■ Your goal: Starting at the line below holding "3. Numbering of" and stopping at the line holding "6. Arithmetic. Before: x", print every line exactly, both ends included, and leave the rest out.

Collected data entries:
*-*-*
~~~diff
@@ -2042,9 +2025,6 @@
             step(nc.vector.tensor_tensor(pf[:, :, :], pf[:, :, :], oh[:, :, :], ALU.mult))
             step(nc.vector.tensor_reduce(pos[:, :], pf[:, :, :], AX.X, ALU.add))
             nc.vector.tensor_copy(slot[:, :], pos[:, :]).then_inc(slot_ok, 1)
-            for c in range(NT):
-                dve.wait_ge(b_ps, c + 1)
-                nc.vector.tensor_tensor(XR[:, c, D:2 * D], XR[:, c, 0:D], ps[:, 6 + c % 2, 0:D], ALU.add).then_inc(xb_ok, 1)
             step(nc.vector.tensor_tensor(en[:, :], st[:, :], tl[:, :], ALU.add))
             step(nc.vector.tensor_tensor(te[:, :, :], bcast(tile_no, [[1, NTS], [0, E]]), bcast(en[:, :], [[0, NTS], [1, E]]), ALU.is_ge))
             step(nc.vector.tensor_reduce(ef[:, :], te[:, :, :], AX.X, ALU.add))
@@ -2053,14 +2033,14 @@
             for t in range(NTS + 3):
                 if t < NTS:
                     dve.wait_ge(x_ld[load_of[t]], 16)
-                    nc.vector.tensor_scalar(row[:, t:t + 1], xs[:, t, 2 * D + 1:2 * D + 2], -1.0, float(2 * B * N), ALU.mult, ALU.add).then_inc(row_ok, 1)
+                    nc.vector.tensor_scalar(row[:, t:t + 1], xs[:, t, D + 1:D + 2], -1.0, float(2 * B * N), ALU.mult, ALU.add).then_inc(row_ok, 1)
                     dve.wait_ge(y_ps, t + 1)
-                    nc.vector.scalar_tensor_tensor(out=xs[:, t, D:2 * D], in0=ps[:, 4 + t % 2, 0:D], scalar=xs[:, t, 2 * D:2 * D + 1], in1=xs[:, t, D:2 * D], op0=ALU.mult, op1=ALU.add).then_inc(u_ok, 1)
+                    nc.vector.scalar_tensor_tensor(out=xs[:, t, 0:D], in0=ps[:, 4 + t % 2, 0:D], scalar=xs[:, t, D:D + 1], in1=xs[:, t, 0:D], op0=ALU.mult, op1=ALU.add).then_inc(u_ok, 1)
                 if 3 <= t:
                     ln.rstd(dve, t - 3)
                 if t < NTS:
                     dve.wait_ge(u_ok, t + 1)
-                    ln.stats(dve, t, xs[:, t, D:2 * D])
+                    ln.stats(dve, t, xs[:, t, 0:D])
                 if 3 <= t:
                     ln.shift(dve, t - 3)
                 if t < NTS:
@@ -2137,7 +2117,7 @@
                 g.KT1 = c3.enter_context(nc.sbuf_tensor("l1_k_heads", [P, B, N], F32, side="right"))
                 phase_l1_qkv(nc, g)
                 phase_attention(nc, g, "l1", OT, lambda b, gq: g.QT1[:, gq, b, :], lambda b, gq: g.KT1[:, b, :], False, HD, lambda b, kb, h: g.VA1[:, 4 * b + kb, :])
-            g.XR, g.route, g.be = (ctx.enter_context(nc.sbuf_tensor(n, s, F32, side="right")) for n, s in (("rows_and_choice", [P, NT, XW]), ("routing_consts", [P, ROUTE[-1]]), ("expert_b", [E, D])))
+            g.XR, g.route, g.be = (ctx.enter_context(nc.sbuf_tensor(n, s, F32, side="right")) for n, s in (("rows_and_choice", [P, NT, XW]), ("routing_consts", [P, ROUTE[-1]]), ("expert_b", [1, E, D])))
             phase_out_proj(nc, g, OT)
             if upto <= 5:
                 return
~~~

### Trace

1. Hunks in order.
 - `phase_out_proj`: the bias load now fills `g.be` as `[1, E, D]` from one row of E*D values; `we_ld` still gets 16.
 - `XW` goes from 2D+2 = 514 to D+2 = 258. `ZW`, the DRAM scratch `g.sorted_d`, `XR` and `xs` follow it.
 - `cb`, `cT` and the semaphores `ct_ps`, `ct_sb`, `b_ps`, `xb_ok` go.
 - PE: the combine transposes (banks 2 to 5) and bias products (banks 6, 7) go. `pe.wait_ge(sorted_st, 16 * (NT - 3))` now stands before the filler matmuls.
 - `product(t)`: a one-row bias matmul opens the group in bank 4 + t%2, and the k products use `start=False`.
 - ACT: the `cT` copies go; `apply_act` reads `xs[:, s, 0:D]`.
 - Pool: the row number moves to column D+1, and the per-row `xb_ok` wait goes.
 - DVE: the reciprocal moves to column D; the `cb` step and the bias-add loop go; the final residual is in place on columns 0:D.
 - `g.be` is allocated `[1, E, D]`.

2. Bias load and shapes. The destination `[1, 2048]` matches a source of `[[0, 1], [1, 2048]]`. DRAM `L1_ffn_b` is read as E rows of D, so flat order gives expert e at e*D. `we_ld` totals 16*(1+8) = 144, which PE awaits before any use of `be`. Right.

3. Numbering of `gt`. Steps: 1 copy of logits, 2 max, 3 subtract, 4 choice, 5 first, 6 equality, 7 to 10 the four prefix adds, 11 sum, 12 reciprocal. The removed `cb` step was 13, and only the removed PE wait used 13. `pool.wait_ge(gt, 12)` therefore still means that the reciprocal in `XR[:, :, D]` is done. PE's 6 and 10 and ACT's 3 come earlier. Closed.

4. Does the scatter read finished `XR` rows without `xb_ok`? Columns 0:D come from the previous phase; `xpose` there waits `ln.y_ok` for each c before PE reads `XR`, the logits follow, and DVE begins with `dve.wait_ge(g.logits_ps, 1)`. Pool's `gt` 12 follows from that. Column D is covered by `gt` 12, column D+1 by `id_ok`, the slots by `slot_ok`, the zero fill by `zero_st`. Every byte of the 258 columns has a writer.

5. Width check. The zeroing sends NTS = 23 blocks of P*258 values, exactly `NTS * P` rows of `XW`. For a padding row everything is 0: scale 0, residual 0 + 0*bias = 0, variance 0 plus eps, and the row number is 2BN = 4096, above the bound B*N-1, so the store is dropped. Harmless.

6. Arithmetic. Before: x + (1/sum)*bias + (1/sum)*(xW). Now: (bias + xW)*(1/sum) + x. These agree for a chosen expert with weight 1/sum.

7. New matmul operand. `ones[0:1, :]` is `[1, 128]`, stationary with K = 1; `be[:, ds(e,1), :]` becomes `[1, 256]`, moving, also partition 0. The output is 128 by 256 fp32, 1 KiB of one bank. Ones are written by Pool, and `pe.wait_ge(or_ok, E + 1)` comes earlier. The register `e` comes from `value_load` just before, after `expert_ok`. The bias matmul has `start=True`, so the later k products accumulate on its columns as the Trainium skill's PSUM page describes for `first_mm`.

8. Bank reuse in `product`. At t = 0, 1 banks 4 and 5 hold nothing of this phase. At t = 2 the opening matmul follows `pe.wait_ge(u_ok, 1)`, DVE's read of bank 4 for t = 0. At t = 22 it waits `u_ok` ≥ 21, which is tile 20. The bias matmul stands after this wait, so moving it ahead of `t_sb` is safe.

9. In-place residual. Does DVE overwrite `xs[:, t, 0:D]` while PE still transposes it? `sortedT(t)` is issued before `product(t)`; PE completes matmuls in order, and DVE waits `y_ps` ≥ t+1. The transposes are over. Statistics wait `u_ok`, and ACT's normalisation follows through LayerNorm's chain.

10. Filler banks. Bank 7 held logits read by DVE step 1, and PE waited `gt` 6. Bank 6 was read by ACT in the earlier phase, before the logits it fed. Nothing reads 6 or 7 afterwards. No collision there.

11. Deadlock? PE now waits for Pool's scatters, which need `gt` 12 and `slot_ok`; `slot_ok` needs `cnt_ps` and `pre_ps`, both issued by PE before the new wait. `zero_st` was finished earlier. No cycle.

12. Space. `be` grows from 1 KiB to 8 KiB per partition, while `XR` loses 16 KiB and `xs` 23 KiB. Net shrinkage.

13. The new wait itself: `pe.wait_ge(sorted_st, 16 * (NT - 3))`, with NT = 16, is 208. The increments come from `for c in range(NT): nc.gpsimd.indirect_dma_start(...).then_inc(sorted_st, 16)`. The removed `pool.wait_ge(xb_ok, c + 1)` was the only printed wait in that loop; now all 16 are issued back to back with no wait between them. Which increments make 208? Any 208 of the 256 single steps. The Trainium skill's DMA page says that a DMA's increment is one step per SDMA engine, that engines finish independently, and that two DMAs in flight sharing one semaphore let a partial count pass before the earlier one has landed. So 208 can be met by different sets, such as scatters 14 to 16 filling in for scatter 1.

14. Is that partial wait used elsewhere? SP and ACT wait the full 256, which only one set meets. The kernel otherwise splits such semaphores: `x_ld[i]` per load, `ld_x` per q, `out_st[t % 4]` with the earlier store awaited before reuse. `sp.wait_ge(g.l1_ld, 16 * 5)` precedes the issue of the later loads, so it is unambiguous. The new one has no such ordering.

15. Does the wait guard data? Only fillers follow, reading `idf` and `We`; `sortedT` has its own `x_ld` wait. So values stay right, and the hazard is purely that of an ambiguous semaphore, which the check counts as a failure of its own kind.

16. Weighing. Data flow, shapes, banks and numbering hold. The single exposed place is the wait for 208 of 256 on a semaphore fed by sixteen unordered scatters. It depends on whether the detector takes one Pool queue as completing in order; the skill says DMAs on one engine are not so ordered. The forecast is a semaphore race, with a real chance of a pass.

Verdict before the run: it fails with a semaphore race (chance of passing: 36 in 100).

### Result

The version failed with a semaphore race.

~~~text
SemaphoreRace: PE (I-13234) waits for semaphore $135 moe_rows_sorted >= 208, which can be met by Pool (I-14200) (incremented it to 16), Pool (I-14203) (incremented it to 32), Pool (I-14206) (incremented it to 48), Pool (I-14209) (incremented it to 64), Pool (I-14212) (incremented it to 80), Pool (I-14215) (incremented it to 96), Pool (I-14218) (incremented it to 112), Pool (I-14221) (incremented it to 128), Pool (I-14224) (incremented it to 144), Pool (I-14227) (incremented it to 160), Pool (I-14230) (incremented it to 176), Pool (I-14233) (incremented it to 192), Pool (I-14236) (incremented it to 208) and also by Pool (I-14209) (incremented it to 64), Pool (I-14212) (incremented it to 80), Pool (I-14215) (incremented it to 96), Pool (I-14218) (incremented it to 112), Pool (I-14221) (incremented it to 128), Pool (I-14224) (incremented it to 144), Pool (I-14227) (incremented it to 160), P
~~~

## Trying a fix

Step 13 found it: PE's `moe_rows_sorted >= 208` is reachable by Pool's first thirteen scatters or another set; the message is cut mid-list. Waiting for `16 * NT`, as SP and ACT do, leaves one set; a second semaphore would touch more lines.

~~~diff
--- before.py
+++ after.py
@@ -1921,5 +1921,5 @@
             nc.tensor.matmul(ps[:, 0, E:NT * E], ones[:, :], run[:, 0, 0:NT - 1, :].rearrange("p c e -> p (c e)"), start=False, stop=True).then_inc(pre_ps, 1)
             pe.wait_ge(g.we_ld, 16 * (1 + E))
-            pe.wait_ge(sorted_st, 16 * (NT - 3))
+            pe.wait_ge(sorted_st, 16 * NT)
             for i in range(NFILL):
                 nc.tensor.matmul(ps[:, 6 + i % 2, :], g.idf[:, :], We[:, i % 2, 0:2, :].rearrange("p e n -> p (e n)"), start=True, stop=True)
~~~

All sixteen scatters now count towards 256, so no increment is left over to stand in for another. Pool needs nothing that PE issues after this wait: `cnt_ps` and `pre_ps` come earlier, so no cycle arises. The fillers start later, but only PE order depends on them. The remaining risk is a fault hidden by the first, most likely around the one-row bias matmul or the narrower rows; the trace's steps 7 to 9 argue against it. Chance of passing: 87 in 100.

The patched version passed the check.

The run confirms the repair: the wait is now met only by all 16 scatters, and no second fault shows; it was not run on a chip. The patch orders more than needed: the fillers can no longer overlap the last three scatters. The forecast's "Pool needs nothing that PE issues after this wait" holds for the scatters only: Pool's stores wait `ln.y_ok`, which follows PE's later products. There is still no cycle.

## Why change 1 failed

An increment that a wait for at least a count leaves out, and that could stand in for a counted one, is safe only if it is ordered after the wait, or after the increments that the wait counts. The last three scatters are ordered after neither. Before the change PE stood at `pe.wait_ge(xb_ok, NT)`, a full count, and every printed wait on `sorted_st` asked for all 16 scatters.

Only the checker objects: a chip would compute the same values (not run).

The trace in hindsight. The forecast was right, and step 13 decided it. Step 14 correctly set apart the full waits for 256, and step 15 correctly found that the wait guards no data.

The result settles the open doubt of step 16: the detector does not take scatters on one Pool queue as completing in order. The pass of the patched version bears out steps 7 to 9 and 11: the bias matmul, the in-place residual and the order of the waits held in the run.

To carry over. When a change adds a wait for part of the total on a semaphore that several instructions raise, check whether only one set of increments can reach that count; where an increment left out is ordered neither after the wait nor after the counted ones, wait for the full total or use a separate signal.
*-*-*
■ Result of this exercise:
3. Numbering of `gt`. Steps: 1 copy of logits, 2 max, 3 subtract, 4 choice, 5 first, 6 equality, 7 to 10 the four prefix adds, 11 sum, 12 reciprocal. The removed `cb` step was 13, and only the removed PE wait used 13. `pool.wait_ge(gt, 12)` therefore still means that the reciprocal in `XR[:, :, D]` is done. PE's 6 and 10 and ACT's 3 come earlier. Closed.

4. Does the scatter read finished `XR` rows without `xb_ok`? Columns 0:D come from the previous phase; `xpose` there waits `ln.y_ok` for each c before PE reads `XR`, the logits follow, and DVE begins with `dve.wait_ge(g.logits_ps, 1)`. Pool's `gt` 12 follows from that. Column D is covered by `gt` 12, column D+1 by `id_ok`, the slots by `slot_ok`, the zero fill by `zero_st`. Every byte of the 258 columns has a writer.

5. Width check. The zeroing sends NTS = 23 blocks of P*258 values, exactly `NTS * P` rows of `XW`. For a padding row everything is 0: scale 0, residual 0 + 0*bias = 0, variance 0 plus eps, and the row number is 2BN = 4096, above the bound B*N-1, so the store is dropped. Harmless.

6. Arithmetic. Before: x + (1/sum)*bias + (1/sum)*(xW). Now: (bias + xW)*(1/sum) + x. These agree for a chosen expert with weight 1/sum.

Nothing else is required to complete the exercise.